New Holland Supports B100
07 December 2007
New Holland, a leading global manufacturer of agricultural, utility and construction equipment, recently announced it supports the use of B100 biodiesel in all equipment with New Holland-manufactured diesel engines, including electronic injection engines with common rail technology.
Overall, nearly 80% of New Holland-branded products with diesel engines are now available to operate on B100 biodiesel. New Holland has also asked other suppliers of diesel engines used in New Holland-branded products to test and approve higher levels of biodiesel.
In addition to extensive testing and development within the company, New Holland has been involved in an ongoing research project in collaboration with Penn State University to put B100 to the test under real-life conditions. Penn State’s College of Agriculture is operating new, unmodified New Holland tractors on B100 biodiesel on their 1,500-acre research farm to find out what diesel equipment owners can expect to experience when they use B100. After nearly two years of use, the tractors have performed with no adverse effects in performance or maintenance, according to Glen Cauffman, the university’s manager of farm operations and services.
Details of the models that can run on B100, as well as New Holland’s requirements and recommendations to do so safely, are available from New Holland dealers or at www.newholland.com/na/biodiesel.
In EU a gallon of diesel is about $6.5. Farmers use a lot of diesel and it is a big part of their cost structure. I could imagine that it is quite easy to produce B100 diesel at most farm at far less than $6.5. The price of B100 without taxes at the farmer is probably close to $3.5 per gallon or less. It will probably be illegal for a farmer to produce his own diesel or part of it and not inform the tax authority about this production. However, it will be very difficult for any tax authority to actually control whether some of this farmer’s homemade B100 “slips” into his own diesel equipment and perhaps the neighboring farmers equipment ass well.
I have no inside information about this at all but I could imagine that tax avoidance on diesel fuel is a major reason that farmers all over Europe have started to order B100 compliant equipment almost exclusively. In any case it is good that farmers are now becoming self supplied with diesel. The involved logistics are perfect. They save all the transportation cost involved with diesel production.
Posted by: Henrik | 07 December 2007 at 02:35 AM
Henrik:
Not only farmers. Im my country (Poland) I've seen that _most_ forestry vehicles are operated on illegal SVO (rapeseed oil), and of corse farmers also use it.
And many parking lots where light duty vehicle drivers are used to stop for rest, are littered with empty 5L PET rapeseed oil bottles. They rather haven't fried fries.
Posted by: Jaros | 07 December 2007 at 03:37 PM
I don't know of anyone able to produce significant volumes of B100 (methyl ester of vegetable oil, with specific pH and ash levels).

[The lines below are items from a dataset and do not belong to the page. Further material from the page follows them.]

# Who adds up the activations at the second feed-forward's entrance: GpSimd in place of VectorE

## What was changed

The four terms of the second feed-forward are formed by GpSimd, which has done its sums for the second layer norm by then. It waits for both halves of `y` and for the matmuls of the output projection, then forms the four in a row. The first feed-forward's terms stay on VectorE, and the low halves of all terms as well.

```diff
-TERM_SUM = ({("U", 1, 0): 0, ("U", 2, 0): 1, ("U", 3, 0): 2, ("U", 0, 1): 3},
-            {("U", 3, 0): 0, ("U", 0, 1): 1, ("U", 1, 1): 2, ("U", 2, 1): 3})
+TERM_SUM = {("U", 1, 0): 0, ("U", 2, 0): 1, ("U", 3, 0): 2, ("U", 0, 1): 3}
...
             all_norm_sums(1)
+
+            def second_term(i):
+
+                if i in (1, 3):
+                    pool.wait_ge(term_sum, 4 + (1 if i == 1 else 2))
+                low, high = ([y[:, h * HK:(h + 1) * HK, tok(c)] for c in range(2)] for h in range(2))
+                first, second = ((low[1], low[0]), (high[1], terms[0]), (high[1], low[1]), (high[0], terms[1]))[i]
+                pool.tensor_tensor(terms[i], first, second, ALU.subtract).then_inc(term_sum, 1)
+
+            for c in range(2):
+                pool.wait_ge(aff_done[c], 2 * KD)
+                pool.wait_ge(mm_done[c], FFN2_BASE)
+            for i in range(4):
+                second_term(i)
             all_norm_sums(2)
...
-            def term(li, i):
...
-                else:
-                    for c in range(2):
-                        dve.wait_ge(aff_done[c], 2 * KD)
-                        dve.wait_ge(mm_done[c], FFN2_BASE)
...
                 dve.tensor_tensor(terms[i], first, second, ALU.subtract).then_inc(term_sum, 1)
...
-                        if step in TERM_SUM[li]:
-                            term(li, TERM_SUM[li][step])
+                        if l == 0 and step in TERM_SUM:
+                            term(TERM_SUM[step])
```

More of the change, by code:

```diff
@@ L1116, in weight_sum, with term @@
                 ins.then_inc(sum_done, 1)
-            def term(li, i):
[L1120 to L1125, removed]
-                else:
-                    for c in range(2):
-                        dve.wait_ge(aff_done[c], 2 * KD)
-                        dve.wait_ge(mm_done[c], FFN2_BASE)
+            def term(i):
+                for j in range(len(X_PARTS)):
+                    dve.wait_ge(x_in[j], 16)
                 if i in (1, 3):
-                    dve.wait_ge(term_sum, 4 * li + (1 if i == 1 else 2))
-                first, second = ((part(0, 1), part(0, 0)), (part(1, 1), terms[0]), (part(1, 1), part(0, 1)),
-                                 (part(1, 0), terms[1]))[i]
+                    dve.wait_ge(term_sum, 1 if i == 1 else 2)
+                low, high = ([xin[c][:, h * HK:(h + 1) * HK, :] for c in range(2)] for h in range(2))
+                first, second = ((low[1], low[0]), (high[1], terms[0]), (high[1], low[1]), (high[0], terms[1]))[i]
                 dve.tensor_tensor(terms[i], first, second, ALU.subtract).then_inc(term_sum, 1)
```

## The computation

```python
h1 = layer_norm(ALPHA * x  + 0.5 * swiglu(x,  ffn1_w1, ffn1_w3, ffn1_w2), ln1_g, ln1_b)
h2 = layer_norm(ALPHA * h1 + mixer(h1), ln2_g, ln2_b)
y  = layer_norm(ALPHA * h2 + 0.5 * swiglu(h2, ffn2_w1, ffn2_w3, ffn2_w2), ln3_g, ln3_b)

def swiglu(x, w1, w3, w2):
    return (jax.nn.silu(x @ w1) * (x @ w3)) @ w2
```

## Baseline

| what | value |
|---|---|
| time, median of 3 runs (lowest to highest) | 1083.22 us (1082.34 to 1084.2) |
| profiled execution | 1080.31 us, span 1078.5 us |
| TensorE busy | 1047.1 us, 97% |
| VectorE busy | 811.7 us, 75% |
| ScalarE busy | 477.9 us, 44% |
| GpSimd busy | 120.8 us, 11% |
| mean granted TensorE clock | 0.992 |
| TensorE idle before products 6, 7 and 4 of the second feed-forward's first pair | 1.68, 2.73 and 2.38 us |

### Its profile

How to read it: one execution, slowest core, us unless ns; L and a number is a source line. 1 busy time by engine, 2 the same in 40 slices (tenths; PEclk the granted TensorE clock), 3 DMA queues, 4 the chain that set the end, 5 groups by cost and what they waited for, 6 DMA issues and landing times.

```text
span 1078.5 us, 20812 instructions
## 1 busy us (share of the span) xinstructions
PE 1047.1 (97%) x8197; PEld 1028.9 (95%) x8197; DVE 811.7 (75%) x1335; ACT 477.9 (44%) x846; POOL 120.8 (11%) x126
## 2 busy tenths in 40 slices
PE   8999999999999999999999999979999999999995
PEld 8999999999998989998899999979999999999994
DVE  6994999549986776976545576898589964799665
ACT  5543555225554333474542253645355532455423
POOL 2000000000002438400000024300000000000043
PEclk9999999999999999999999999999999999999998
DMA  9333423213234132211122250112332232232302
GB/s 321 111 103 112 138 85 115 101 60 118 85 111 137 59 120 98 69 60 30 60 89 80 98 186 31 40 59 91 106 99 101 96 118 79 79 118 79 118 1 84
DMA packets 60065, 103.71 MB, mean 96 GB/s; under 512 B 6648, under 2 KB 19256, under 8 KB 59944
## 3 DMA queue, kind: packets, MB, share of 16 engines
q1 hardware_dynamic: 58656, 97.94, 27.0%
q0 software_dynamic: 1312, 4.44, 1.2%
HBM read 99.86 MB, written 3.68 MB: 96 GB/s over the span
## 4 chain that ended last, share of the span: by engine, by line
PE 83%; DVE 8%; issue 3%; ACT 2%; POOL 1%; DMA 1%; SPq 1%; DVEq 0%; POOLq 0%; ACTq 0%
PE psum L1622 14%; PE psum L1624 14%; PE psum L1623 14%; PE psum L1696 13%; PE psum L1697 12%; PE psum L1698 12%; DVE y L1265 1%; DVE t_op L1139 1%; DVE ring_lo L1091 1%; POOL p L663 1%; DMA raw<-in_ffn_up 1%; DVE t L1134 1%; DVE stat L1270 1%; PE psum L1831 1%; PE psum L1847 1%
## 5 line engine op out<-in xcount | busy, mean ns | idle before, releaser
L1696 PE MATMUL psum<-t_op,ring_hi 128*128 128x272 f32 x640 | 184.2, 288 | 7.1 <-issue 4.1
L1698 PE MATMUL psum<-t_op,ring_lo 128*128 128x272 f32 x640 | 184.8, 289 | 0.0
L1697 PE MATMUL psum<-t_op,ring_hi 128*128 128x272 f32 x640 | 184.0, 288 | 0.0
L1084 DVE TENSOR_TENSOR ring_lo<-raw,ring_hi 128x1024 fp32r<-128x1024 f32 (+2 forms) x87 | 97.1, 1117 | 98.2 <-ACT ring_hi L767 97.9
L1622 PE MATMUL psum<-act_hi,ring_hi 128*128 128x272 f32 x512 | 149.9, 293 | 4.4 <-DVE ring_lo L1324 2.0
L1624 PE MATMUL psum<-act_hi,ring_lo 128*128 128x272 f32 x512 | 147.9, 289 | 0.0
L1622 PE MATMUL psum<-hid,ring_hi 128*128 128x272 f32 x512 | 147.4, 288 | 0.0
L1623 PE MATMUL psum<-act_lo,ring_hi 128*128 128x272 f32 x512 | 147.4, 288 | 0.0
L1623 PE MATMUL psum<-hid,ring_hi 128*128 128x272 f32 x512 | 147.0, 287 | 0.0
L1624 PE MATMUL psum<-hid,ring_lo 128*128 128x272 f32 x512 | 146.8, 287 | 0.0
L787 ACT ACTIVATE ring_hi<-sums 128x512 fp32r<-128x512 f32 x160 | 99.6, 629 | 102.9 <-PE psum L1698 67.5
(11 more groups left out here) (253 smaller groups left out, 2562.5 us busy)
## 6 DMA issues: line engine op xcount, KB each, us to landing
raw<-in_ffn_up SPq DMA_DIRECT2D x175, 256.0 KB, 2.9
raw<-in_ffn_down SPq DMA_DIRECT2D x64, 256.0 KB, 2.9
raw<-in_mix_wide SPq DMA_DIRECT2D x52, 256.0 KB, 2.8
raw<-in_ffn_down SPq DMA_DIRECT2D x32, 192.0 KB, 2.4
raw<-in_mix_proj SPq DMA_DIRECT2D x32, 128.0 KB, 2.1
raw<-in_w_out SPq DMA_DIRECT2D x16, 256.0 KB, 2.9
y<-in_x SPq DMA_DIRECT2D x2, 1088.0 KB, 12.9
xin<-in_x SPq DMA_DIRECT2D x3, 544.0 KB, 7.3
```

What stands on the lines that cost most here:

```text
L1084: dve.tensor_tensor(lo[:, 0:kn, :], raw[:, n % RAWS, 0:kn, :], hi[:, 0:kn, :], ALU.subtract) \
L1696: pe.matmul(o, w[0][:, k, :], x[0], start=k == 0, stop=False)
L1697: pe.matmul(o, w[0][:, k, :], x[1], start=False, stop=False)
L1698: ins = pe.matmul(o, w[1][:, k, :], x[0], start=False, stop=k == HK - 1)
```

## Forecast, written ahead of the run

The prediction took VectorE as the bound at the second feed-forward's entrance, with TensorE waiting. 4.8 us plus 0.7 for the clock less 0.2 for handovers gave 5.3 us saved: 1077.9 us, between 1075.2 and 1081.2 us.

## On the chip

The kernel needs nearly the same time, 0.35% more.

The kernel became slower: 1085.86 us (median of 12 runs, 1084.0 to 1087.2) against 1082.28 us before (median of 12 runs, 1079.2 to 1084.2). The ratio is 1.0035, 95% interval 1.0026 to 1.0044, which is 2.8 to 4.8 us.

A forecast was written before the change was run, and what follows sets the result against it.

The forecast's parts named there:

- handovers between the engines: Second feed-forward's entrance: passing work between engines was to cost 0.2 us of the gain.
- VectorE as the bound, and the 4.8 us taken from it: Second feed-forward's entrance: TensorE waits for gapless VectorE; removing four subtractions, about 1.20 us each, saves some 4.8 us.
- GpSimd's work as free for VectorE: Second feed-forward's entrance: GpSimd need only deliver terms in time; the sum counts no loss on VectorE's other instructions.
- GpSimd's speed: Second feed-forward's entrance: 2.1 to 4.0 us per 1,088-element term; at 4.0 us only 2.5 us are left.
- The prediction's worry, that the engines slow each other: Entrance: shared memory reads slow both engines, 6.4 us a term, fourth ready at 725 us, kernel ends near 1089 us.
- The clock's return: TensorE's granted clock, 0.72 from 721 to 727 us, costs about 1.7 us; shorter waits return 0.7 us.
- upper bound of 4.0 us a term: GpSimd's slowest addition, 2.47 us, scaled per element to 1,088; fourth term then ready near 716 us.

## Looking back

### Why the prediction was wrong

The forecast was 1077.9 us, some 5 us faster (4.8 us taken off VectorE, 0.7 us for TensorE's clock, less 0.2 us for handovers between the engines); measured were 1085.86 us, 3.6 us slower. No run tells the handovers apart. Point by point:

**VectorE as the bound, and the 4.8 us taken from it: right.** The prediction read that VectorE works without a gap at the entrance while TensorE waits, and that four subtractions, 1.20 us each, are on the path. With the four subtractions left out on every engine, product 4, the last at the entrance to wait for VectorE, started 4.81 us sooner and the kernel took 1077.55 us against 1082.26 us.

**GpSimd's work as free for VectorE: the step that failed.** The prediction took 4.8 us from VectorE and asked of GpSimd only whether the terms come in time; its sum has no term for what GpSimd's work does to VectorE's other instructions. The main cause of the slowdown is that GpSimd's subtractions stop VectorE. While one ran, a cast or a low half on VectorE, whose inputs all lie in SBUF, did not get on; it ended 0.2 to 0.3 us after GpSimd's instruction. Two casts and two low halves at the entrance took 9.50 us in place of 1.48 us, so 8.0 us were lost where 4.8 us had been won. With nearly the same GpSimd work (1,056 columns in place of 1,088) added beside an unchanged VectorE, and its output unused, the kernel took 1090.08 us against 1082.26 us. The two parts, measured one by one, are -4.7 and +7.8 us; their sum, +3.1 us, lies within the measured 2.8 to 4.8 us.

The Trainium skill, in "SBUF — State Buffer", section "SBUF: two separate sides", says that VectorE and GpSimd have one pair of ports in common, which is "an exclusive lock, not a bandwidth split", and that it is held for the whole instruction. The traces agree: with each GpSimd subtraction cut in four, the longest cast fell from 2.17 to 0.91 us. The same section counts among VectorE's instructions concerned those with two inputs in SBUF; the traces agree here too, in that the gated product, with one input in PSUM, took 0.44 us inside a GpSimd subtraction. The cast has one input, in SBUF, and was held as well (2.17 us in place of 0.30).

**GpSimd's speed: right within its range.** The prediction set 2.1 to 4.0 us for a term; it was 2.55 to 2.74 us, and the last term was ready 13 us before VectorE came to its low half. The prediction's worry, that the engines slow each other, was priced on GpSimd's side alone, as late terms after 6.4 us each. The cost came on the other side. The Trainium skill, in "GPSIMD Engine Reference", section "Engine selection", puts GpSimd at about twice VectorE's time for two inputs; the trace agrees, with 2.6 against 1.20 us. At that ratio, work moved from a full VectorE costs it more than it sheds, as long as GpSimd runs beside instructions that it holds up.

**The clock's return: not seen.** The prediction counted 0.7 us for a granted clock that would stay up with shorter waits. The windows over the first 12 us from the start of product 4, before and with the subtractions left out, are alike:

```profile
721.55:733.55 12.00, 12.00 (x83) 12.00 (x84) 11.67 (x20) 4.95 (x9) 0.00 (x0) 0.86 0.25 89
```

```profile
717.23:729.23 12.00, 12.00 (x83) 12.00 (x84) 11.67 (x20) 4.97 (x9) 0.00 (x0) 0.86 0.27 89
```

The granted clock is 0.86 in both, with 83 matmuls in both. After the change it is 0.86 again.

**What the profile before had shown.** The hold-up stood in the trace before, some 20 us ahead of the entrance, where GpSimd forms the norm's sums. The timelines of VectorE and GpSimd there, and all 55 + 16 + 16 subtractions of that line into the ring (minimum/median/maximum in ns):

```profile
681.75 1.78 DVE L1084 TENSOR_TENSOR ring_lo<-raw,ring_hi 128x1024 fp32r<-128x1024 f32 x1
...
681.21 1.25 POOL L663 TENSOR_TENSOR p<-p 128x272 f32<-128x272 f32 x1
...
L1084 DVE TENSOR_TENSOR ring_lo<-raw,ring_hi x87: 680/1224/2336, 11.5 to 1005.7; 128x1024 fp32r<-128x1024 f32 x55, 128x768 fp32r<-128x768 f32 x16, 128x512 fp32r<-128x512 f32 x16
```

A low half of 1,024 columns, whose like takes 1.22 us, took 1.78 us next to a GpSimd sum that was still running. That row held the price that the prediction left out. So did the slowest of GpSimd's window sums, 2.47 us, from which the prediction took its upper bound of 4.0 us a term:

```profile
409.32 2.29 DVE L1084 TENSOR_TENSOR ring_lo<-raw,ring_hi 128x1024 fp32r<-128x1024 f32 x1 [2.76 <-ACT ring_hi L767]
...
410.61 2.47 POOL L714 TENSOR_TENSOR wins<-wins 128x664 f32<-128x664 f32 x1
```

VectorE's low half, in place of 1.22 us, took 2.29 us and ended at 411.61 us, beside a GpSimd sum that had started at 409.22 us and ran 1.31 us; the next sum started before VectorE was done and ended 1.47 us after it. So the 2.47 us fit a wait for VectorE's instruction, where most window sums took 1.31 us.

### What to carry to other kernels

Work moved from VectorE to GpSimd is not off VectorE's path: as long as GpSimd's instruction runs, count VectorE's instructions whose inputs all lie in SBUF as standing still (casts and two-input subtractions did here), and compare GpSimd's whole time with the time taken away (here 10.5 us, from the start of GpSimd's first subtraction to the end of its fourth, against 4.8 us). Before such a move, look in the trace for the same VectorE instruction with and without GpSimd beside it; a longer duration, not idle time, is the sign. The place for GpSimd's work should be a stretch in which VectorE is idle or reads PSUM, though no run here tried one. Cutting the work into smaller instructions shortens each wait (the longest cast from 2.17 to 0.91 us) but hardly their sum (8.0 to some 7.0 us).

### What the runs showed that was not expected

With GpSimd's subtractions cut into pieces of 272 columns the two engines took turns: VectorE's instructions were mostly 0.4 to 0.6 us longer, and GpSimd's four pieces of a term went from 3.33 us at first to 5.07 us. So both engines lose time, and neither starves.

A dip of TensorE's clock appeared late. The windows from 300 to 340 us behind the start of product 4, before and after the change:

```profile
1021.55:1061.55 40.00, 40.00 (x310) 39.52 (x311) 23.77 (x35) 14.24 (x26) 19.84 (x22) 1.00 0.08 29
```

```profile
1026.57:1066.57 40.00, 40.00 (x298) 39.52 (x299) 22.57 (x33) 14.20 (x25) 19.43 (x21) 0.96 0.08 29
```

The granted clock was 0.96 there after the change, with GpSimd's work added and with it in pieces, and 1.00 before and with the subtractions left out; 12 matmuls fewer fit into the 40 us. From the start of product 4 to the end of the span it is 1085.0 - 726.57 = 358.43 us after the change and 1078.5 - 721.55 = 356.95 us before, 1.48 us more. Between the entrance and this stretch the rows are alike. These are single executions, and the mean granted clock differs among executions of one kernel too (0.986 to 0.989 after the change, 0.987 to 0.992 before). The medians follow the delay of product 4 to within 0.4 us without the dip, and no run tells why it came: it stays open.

You two are not talking about biodiesel, but vegetable oil.
No modern diesel has ever been qualified to run on pure vegetable oil - only some (old, dirty) diesels with pre-chamber injection are able to run that stuff for extended periods without engine failure...
(Besides, veggie oil has no defined pH, and the contained acids are rather corrosive on modern materials (Al, Mg) used in many engine parts...
Richard
Posted by: realarms | 08 December 2007 at 01:17 AM
Richard
You are right. I did a little research on B100 and it is not something you can produce on a farm. You need a factory and large supplies of alcohol and means to dispose of large quantities of the byproduct glycerol almost 10%. The reason that farmers all over EU are buying B100 compliant equipment must be that they don’t want to have equipment that can’t use B100 that is increasingly available in the EU. EU produced 1.5 billion gallons of B100 in 2006 and production capacity is reaching 3 billion gallons in 2007.
Maybe farmers are using vegetable oil for heating and drying purposes. Maybe that is cheaper than using natural gas that is also taxed a lot in the EU.
Posted by: Henrik | 08 December 2007 at 03:01 AM
So now we're back at the dawn of the 20th century, with farmers putting agriculturally produced fuels into their diesel trucks and tractors just as Rudolf Diesel originally intended. Meanwhile all sorts of little electric car companies are popping up, entering the competition for the future of the automobile with their newfangled technologies. Who will win? I hope I don't have to come back in another hundred years to find out!
Really, doesn't it seem like we could've just skipped the 20th century altogether?